Grouped bar chart comparing Twitter API vs langid.py across top 20 languages — Twitter API (blue) vs langid.py (green) for the top 20 language tags. The two methods mostly agree on the dominant languages but differ on the long tail.

USA vs worldwide#

Filtering to the USA changed the language distribution dramatically. English went from 34.6% of worldwide tweets to 85.7% of USA tweets. That’s expected, but seeing the actual numbers puts it in perspective.

Pie chart showing USA tweet language distribution — Language distribution of 15,000 USA-filtered tweets. English dominates at 85.7%, with “und” (undetermined) at 8.0% and Spanish at 2.8%.

The worldwide vs USA comparison as a bar chart:

Grouped bar chart comparing worldwide vs USA language distributions — Worldwide (blue) vs USA (green) language distributions for the top 20 tags. English takes over in the USA data, while Japanese, Korean, Thai, and Arabic nearly disappear.

Geotagging#

The geotagging numbers were interesting. For the worldwide sample, only about 35% of tweets had geotagging enabled on the user’s account (about 40% of proper tweets). For the USA-filtered tweets, it was effectively 100%.

That 100% figure makes sense once you think about how the bounding box filter works. The statuses/filter endpoint with locations only returns tweets that have geographic coordinates attached. If a tweet doesn’t have location data, it doesn’t match the filter. So by definition, every tweet in the USA set is geotagged. It’s a selection effect, not a statement about how many American Twitter users enable location sharing.

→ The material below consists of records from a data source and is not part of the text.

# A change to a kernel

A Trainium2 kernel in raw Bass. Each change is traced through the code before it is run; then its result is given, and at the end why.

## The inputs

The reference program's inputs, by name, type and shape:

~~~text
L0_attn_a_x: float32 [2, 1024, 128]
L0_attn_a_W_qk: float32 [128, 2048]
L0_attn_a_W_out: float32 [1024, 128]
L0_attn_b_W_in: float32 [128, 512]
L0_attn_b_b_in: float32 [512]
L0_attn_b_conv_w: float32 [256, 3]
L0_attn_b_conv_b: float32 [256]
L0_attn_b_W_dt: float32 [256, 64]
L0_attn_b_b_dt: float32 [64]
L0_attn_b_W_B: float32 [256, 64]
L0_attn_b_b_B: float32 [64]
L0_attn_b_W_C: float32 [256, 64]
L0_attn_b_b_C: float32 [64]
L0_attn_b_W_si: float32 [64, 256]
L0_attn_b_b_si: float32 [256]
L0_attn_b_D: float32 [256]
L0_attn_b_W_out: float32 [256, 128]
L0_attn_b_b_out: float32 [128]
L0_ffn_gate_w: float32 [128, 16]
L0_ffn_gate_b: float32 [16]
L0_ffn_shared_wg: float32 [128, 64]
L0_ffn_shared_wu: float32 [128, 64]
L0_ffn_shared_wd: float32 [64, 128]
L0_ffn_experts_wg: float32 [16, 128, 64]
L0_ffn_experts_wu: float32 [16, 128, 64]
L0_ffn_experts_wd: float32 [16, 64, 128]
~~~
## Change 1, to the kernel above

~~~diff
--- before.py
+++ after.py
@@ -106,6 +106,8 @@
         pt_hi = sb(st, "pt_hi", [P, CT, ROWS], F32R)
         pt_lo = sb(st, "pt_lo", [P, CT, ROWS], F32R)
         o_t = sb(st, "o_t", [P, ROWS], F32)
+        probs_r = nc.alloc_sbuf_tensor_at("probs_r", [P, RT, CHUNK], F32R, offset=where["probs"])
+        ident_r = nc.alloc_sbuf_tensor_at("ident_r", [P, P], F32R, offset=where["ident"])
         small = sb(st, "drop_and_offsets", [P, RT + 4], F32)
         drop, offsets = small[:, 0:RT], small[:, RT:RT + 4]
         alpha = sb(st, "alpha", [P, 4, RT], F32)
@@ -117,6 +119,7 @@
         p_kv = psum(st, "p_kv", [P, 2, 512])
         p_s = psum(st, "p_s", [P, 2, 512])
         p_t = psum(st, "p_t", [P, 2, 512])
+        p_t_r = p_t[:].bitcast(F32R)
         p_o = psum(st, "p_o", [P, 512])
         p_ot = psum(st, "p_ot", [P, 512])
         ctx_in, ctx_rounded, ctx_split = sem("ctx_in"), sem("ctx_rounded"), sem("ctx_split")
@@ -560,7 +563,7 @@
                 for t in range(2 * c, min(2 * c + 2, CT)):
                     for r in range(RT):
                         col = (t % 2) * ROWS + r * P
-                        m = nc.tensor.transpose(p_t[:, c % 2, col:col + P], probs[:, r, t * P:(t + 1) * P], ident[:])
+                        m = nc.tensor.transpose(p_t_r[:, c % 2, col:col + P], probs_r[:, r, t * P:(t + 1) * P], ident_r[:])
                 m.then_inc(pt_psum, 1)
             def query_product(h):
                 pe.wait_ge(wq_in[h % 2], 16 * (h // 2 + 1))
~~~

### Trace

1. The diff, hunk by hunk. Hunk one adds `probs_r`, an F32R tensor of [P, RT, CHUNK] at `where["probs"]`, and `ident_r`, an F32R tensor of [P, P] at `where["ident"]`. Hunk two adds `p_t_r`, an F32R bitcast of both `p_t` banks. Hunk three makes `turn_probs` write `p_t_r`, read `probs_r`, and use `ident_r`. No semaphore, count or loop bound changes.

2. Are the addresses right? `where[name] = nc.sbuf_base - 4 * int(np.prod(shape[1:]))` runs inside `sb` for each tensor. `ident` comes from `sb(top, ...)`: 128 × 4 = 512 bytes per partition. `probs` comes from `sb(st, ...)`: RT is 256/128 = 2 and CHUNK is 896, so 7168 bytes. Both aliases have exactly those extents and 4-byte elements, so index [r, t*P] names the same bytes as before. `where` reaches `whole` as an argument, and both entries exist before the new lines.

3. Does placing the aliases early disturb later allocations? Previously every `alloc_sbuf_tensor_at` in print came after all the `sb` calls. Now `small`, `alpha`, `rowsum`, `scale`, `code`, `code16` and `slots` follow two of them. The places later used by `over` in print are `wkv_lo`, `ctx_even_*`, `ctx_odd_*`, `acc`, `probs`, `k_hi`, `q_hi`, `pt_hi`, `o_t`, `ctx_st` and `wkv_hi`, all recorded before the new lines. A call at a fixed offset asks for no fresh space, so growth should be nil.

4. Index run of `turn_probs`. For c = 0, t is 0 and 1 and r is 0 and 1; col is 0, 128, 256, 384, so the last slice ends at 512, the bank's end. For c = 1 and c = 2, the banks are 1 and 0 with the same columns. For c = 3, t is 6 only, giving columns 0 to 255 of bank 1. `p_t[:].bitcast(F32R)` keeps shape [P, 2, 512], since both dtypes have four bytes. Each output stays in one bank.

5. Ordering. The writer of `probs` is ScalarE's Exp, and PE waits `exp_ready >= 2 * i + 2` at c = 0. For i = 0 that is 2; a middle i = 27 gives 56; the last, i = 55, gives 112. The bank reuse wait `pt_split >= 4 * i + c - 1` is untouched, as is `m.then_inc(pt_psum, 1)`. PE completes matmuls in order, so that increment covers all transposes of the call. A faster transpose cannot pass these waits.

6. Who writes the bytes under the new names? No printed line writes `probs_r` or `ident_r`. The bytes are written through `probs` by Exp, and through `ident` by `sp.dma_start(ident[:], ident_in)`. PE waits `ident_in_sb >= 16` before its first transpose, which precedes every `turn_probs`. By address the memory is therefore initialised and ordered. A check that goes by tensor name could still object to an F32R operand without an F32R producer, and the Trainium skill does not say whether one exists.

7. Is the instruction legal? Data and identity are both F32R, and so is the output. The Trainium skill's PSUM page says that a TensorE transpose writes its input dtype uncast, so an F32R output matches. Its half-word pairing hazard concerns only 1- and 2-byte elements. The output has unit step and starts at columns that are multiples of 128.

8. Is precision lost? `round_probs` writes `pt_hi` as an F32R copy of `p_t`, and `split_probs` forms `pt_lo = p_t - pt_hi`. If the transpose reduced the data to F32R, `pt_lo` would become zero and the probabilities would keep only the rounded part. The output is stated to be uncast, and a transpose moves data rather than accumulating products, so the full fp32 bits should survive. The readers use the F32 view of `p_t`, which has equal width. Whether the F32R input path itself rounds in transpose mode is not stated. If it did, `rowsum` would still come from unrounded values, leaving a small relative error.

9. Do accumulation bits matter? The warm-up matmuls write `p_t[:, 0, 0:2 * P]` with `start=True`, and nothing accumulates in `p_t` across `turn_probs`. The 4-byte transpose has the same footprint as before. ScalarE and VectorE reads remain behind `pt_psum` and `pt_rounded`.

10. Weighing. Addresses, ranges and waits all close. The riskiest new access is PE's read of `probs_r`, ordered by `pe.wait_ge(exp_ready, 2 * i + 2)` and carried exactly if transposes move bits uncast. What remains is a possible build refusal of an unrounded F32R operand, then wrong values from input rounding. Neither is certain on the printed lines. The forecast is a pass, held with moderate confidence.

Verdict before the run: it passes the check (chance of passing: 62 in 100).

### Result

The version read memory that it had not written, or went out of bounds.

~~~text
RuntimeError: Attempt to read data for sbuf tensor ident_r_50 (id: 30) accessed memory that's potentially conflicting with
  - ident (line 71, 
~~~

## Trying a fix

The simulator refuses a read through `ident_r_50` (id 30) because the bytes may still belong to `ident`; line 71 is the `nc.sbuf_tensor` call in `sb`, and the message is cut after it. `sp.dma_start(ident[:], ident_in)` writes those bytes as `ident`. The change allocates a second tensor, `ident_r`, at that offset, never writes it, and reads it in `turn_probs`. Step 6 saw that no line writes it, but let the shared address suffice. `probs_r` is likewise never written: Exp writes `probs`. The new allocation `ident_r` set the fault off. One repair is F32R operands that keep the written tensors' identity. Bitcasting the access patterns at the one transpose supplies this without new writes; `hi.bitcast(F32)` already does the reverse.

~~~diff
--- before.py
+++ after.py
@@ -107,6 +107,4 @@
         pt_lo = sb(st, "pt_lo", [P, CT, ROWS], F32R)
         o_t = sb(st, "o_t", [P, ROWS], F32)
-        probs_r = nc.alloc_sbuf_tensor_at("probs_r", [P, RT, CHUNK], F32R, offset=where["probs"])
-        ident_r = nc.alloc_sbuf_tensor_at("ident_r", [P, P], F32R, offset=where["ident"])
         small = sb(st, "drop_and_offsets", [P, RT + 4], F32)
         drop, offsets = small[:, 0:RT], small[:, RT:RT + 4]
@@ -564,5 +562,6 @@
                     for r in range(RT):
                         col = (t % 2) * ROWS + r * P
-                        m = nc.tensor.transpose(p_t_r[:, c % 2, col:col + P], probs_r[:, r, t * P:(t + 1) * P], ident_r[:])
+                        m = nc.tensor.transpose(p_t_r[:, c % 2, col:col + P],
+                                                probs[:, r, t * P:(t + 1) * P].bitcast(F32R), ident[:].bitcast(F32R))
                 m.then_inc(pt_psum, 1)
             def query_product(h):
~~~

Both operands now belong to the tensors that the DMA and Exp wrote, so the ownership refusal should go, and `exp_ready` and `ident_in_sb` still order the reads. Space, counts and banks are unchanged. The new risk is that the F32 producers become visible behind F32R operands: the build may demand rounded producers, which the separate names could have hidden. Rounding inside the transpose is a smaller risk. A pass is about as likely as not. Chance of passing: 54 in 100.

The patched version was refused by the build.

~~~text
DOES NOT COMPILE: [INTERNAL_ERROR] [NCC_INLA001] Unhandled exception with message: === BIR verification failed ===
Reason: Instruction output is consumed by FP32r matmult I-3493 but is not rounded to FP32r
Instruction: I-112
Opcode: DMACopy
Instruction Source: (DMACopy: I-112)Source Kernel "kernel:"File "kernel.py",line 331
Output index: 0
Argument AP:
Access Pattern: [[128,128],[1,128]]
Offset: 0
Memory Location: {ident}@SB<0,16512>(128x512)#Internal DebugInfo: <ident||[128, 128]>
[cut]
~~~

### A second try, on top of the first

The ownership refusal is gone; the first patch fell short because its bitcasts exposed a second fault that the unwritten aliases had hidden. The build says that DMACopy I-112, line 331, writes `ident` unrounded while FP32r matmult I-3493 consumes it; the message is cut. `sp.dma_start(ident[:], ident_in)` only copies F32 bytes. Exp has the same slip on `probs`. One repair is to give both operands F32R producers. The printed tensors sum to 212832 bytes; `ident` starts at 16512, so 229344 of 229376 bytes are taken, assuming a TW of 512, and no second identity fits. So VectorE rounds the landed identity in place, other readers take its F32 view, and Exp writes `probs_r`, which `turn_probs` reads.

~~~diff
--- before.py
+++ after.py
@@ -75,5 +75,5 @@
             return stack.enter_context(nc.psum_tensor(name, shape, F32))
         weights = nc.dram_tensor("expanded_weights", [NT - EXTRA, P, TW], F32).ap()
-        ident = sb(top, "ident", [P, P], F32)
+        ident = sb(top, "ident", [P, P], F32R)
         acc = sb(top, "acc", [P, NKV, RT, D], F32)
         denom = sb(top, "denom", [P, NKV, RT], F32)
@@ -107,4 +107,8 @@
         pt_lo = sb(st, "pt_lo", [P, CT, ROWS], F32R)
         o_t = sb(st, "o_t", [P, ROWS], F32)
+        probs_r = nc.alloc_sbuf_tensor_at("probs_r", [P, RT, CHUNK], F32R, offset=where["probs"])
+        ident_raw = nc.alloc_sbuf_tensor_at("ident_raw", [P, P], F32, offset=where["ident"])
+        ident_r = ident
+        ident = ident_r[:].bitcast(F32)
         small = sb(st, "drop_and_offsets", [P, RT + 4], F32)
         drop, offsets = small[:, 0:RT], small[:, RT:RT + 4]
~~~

The 35% worldwide figure is the more meaningful number. It tells you that roughly a third of Twitter users (at the time this data was collected, in late 2017) had location sharing turned on for their accounts. For any research that depends on tweet geolocation, that’s the fraction of data you have to work with.

What I took away from this#

This was a good first assignment for getting comfortable with real-world text data. Tweets are messy. They’re short, full of URLs and special characters, and come in dozens of languages. The language detection comparison drove home that even a seemingly simple task like “what language is this text” doesn’t have a clean answer when the text is 140 characters and half of it is a URL.

The bounding box trick for geographic filtering was also new to me. It’s a clean API, but it’s worth remembering that it only works on tweets with coordinates, which biases your sample toward users who opt into location sharing.